Intellectual and Scientific Context: The ‘Plateau’ Debate and Leading Theorists
The debate around the so-called “AI plateau” is best understood against the backdrop of core advances and recurring philosophical arguments in machine learning.
The “Bitter Lesson” and Richard Sutton
- Richard Sutton (University of Alberta, DeepMind), one of the founding figures in reinforcement learning, crystallised the field’s “bitter lesson”: that general, scalable methods powered by increased compute will eventually outperform more elegant, hand-crafted, domain-specific approaches.
- In practical terms, this means that the field’s recent leaps—from vision to language to coding—are powered less by clever new inductive biases, and more by architectural simplicity plus massive compute and data.
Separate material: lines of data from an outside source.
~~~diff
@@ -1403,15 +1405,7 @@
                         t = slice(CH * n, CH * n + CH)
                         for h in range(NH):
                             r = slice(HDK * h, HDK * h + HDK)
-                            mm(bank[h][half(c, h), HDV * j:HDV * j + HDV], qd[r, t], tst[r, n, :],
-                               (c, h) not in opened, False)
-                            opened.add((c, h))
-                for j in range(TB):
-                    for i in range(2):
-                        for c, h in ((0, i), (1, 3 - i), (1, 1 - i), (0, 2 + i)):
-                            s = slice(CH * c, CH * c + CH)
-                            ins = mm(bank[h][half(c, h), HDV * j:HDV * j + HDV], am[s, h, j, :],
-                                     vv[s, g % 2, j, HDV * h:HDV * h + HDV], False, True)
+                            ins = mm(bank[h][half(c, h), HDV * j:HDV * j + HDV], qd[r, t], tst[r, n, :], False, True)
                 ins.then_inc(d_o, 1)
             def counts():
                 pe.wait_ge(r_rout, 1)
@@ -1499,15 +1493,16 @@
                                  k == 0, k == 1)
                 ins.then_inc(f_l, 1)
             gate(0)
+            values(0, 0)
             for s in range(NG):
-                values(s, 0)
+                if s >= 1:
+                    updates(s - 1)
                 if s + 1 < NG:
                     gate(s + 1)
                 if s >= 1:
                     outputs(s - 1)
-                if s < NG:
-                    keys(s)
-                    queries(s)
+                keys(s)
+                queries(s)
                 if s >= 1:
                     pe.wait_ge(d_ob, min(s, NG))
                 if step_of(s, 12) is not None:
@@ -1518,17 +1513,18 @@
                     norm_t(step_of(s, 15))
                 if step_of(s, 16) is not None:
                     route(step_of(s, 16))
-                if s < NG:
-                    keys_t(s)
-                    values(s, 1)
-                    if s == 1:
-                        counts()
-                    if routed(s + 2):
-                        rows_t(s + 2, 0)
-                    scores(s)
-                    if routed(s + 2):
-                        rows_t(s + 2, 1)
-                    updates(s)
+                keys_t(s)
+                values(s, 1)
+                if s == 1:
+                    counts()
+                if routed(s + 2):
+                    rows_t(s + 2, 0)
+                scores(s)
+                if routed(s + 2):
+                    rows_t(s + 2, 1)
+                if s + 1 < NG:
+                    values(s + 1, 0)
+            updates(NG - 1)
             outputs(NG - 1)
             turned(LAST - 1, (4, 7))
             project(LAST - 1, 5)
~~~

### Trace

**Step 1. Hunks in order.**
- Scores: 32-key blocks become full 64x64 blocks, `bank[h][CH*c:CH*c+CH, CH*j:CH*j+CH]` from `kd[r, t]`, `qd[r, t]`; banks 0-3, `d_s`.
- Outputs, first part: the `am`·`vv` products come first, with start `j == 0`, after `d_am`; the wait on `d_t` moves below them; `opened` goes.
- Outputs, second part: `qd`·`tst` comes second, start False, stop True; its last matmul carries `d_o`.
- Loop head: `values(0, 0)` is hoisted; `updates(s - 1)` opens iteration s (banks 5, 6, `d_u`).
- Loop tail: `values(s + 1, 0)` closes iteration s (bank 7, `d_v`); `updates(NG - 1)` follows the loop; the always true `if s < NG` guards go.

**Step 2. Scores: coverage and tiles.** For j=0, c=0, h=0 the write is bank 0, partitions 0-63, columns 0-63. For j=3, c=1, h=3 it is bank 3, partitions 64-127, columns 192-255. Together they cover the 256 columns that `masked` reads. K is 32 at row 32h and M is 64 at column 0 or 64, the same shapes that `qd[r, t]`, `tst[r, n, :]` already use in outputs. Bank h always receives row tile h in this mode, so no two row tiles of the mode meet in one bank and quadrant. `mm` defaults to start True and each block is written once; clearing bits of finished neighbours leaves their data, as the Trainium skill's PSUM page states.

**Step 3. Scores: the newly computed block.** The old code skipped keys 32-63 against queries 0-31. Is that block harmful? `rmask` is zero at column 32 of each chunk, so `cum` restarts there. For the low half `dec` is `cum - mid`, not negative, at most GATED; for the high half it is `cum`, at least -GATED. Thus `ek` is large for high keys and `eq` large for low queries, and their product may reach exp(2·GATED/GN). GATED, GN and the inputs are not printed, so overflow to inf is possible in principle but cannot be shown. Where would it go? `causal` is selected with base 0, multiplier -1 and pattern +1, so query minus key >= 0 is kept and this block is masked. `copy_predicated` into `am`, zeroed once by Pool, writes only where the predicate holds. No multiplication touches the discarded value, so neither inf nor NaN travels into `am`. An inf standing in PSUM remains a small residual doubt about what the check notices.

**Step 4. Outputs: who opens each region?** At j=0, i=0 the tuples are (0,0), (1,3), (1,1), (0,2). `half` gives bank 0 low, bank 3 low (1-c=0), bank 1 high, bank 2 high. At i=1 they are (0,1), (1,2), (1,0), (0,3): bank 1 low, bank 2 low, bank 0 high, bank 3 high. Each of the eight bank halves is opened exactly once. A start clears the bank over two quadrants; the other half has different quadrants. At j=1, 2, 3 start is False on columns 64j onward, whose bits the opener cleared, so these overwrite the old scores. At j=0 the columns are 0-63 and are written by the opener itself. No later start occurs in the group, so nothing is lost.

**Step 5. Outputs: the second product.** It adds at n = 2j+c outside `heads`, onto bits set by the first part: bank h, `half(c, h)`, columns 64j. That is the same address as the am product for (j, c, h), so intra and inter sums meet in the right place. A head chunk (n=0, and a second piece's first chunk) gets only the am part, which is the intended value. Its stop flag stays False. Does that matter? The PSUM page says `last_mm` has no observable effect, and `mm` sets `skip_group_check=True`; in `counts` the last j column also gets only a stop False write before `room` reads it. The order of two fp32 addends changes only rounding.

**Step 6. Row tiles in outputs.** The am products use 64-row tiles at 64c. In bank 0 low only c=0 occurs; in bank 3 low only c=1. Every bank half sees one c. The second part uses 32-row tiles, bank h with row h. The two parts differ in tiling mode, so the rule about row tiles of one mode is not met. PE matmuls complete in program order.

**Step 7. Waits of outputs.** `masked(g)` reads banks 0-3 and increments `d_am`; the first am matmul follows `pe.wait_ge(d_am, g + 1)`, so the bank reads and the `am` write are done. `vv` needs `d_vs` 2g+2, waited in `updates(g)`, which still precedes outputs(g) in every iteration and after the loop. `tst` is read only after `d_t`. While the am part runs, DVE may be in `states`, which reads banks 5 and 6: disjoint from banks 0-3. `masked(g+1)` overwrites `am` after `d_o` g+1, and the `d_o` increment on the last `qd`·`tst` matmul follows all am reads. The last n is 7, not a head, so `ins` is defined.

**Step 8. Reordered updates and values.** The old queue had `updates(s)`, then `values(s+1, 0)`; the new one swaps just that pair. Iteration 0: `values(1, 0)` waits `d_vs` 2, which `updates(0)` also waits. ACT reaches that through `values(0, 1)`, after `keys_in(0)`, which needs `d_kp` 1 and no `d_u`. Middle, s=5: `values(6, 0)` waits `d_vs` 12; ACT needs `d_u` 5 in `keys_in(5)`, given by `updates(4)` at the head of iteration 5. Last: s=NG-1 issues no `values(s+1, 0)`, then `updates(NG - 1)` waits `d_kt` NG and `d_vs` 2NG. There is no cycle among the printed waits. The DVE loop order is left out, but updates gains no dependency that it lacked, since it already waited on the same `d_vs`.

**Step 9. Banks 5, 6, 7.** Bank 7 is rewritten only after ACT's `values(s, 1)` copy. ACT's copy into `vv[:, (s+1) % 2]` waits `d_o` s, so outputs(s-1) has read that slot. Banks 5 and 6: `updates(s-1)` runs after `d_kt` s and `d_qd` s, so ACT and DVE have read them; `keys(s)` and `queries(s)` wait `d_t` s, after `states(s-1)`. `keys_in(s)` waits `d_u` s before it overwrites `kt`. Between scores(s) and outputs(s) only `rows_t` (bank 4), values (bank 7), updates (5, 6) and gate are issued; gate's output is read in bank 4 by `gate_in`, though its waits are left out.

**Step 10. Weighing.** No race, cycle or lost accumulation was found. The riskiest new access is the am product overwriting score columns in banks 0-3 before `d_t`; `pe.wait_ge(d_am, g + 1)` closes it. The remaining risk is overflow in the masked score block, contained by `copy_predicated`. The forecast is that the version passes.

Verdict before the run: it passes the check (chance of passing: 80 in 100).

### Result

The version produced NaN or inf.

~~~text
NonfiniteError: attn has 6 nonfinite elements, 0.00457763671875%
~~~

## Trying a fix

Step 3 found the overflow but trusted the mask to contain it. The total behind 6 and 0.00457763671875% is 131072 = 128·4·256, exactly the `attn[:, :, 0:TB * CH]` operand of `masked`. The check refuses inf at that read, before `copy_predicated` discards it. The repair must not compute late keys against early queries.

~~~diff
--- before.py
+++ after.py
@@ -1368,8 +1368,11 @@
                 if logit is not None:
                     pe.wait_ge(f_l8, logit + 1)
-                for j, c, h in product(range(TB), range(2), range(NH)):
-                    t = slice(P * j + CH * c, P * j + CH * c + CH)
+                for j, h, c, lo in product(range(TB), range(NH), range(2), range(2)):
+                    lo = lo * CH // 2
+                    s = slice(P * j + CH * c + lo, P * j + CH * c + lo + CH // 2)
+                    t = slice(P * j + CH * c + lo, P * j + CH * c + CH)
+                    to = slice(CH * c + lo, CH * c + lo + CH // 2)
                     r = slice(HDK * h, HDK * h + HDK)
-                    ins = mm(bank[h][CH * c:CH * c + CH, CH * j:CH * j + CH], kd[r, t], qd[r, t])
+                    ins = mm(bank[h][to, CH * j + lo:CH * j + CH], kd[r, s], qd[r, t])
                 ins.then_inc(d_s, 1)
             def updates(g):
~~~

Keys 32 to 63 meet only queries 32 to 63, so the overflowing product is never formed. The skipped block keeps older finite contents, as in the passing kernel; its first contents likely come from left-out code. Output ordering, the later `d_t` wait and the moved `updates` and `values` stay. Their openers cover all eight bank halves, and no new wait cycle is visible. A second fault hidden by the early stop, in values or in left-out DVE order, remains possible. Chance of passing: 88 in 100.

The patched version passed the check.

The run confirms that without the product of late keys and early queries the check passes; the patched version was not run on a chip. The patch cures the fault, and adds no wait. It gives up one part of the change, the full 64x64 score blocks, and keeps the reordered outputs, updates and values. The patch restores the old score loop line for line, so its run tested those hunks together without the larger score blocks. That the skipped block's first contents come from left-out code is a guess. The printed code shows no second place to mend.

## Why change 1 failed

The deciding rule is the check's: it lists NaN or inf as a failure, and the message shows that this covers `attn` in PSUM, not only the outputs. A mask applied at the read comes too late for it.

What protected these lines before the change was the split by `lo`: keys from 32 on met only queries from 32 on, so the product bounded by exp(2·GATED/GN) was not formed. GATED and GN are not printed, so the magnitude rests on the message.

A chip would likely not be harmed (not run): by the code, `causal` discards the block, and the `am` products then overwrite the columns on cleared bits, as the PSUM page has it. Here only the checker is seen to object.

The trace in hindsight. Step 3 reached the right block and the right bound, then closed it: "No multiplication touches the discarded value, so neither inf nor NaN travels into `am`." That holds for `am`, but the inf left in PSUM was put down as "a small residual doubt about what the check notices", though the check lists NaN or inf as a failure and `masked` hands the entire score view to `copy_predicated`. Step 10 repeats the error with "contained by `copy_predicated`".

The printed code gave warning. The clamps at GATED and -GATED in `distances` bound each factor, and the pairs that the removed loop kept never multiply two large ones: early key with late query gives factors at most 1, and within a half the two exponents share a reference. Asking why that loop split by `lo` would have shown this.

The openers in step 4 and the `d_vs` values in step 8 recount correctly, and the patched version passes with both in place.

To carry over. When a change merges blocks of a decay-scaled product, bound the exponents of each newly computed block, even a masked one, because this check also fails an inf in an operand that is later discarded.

Sutton has also maintained that real progress in AI will come from reinforcement learning with minimal task-specific assumptions and maximal data, computation, and feedback.
Yann LeCun and Alternative Paradigms
- Yann LeCun (Meta, NYU), a pioneer of deep learning, has maintained that the transformer paradigm is limited and that fundamentally novel architectures are necessary for human-like reasoning and autonomy. He argues that unsupervised/self-supervised learning and new world-modelling approaches will be required.
- LeCun’s disagreement with Sutton’s “bitter lesson” centres on the claim that scaling is not the final answer: new representation learning, memory, and planning mechanisms will be needed to reach AGI.
Shane Legg, Demis Hassabis, and DeepMind
- DeepMind’s approach has historically been “science-first,” tackling a broad swathe of human intelligence challenges (AlphaGo, AlphaFold, science AI), promoting a research culture that takes long-horizon bets on new architectures (memory-augmented neural networks, world models, differentiable reasoning).
- Demis Hassabis and Shane Legg (DeepMind co-founders) have advocated for testing a diversity of approaches, believing that the path to AGI is not yet clear—though they too acknowledge the value of massive scale and reinforcement learning.
The Scaling Hypothesis: GW’s Essay and the Modern Era
- The so-called “scaling hypothesis”—the idea that simply making models larger and providing more compute and data will continue yielding improvements—has become the default “bet” for Anthropic, OpenAI, and others. Douglas refers directly to this intellectual lineage as the critical “hinge” moment that set his trajectory.
- This hypothesis is now being extended into new areas, including agentic systems where long context, verification, memory, and reinforcement learning allow models to reliably pursue complex, multi-step goals semi-autonomously.
Summing Up: The Current Frontier
Today, researchers like Douglas are moving beyond the original transformer pre-training paradigm, leveraging multi-axis scaling (pre-training, RL, test-time compute), richer reward systems, and continuous experimentation to drive model capabilities in coding, digital productivity, and emerging physical domains (robotics and manipulation).
Douglas’s quote epitomises the view that not only has performance not plateaued—every “limitation” encountered is a signpost for further exponential improvement. The modest, “patchwork” nature of current AI infrastructure is a competitive advantage: it means there is vast room for optimisation, iteration, and compounding gains in capability.
As the field races into a new era of agentic AI and economic impact, his perspective serves as a grounded, inside-out refutation of technological pessimism and a call to action grounded in both technical understanding and relentless ambition.